Histological Anaplasia and Chromosome 6 Chromothripsis as Predictive Factors of Aggressivity in Low-grade Glioma, MYB/MYBL1-Altered

In the Central Nervous System (CNS), MYB/MYBL1 alterations are found in two tumor types: angiocentric glioma (AG), and diffuse astrocytoma (DA). These tumors share clinical features (mainly epileptic pediatric tumors located in the supratentorial area), a histopathological pattern (AG can look like DA) and seem to be associated with comparably favorable prognoses.
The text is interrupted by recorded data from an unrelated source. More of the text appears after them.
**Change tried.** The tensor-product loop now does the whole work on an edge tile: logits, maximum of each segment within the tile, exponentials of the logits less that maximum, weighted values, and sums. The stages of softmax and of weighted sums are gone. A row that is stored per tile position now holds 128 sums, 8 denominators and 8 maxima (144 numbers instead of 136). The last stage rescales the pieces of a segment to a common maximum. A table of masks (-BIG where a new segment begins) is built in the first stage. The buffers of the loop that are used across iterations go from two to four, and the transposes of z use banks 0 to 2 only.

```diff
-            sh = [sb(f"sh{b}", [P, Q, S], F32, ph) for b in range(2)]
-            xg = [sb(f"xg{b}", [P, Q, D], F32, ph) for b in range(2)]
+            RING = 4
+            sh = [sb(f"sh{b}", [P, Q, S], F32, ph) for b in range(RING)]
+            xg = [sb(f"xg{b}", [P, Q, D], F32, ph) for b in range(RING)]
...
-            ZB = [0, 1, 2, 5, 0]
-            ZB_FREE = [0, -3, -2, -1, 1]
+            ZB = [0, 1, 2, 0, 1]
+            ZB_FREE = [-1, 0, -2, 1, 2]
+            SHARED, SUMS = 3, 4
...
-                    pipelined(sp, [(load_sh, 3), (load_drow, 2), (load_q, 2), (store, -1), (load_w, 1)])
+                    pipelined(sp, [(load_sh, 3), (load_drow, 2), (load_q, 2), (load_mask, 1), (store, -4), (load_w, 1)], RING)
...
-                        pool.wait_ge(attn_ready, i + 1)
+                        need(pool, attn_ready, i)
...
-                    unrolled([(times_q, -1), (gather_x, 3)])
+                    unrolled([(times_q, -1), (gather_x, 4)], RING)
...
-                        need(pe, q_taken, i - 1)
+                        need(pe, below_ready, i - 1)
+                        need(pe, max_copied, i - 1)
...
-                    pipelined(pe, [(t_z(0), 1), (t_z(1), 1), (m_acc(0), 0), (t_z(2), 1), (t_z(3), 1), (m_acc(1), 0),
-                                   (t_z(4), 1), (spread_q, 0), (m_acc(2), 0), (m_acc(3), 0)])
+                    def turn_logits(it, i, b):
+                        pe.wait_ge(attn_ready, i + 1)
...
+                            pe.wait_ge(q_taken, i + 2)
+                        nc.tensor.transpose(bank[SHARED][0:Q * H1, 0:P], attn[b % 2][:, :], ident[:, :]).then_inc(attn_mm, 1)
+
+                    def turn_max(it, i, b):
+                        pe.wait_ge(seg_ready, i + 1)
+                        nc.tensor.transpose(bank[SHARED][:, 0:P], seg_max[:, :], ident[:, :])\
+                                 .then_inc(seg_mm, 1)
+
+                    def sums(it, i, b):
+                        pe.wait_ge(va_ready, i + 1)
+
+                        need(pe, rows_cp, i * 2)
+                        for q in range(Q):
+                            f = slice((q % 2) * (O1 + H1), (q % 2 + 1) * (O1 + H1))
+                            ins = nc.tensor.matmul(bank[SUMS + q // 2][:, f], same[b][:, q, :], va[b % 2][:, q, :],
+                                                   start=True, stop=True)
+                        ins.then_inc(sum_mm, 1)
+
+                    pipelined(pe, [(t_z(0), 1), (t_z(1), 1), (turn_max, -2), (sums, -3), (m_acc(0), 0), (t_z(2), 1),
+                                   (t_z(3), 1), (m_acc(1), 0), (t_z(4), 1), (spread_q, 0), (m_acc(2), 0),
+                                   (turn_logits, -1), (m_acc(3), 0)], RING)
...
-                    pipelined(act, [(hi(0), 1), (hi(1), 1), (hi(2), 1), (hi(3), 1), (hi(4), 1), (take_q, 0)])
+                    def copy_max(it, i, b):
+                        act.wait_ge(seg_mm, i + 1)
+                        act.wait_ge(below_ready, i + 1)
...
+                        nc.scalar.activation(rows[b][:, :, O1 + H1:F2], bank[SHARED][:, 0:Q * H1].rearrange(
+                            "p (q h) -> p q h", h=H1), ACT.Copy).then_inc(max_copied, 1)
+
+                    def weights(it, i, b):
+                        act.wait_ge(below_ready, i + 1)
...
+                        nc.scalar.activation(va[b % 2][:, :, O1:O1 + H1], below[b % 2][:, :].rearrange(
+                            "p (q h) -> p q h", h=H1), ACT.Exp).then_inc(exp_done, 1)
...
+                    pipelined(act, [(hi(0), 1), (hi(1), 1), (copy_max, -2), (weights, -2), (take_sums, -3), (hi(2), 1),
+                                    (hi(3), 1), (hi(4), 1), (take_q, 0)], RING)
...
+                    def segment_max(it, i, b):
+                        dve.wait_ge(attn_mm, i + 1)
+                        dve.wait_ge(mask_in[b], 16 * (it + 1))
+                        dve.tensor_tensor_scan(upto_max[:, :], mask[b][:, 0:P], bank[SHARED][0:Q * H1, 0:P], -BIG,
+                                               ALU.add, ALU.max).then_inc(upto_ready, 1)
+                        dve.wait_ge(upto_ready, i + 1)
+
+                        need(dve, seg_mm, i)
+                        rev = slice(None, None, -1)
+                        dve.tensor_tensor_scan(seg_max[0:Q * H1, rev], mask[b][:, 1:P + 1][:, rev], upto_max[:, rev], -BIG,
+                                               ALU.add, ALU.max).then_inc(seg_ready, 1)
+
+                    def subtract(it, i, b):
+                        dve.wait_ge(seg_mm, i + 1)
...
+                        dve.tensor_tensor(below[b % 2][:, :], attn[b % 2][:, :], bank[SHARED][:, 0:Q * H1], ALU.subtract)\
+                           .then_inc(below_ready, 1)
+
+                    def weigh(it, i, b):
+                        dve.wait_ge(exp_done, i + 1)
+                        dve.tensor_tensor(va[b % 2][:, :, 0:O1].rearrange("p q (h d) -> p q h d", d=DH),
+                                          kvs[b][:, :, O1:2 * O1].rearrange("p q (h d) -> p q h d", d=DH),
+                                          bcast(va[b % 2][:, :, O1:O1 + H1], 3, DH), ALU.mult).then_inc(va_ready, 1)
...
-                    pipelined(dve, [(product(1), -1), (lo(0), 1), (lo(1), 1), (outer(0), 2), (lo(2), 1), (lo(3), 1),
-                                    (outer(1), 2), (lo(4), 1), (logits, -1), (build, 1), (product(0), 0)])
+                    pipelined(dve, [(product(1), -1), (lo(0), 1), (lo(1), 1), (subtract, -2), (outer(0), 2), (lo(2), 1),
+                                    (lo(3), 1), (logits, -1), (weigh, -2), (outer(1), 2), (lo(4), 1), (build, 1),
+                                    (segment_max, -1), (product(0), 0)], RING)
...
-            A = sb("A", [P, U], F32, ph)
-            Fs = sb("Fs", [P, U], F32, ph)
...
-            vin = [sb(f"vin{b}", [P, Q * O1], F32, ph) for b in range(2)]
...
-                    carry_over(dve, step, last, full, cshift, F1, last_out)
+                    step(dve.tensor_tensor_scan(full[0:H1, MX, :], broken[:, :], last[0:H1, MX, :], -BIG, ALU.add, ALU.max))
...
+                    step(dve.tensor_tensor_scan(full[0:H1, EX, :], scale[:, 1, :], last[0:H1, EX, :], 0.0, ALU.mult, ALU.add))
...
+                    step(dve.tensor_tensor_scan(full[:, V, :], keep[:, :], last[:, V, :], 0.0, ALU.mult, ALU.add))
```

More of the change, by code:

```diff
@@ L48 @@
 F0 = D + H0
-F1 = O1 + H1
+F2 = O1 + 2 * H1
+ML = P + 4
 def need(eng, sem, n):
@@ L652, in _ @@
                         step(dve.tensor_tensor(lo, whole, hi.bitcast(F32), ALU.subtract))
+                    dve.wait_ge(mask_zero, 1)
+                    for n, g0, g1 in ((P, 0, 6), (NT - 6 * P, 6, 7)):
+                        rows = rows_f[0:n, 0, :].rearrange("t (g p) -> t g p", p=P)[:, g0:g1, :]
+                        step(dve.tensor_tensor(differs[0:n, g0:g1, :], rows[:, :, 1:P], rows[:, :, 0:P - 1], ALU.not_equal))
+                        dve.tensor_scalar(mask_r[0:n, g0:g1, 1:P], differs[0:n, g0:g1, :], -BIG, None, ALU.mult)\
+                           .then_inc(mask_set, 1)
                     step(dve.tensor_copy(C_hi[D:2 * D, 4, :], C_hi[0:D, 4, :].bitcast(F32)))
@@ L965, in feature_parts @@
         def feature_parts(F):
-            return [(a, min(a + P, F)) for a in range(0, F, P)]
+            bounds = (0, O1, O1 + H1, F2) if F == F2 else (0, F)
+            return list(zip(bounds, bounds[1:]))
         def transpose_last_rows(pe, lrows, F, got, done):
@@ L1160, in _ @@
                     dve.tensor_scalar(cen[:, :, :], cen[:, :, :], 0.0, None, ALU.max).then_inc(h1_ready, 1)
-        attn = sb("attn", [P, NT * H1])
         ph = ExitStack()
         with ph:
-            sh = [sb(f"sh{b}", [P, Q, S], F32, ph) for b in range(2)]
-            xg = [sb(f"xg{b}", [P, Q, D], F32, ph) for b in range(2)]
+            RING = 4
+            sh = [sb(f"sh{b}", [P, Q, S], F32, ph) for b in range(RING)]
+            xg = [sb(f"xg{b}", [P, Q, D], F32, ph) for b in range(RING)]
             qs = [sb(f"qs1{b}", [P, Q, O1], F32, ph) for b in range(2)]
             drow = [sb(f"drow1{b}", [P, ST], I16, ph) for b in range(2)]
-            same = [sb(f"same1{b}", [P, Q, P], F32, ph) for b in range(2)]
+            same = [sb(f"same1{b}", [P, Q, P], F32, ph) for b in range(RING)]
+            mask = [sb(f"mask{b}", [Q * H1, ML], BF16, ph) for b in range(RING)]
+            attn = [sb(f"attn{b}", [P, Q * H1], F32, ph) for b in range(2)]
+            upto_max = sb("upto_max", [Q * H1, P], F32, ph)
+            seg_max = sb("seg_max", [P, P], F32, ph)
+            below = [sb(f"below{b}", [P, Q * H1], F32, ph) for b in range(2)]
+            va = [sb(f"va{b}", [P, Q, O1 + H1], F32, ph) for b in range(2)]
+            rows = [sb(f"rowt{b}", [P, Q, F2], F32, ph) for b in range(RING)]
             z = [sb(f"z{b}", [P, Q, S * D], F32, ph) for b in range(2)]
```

However, aggressive cases of AG have been reported in the literature, one of them harboring a MYB::QKI fusion. This study aims to compare and contrast aggressive cases of low-grade gliomas (LGGs), MYB/MYBL1-altered to typically indolent cases in order to identify factors (clinical, radiological or histomolecular) associated with aggressive forms of AG and DA. We retrospectively reviewed and fully characterized 28 LGGs (14 AGs and 14 DAs) with MYB/MYBL1 alterations in terms of clinical course, radiology, histopathology and molecular biology (including DNA-methylation profiling). While most AGs and DAs in our cohort had a favorable oncological outcome, we describe three cases of AG and one case of DA with tumor progression and one terminal case of AG. Initial signs of histopathological anaplasia were exclusively found in aggressive AGs (2/3) but their significance in DA is unclear as they were encountered in the aggressive case but also in two indolent cases, and because DA seem to respond well to chemotherapy. Two aggressive AGs also were found to have a chromosome 6 chromothripsis and harbored additional molecular alterations in their initial tumor sample (KRAS, hTERT, and TP53 mutations). No radiological pattern, fusion partner or methylation cluster was associated with progression in LGG, MYB/MYBL1-altered. These cases with an aggressive clinical course raise the question of potential higher grades of LGG, MYB/MYBL1-altered, which need to be confirmed by additional reports.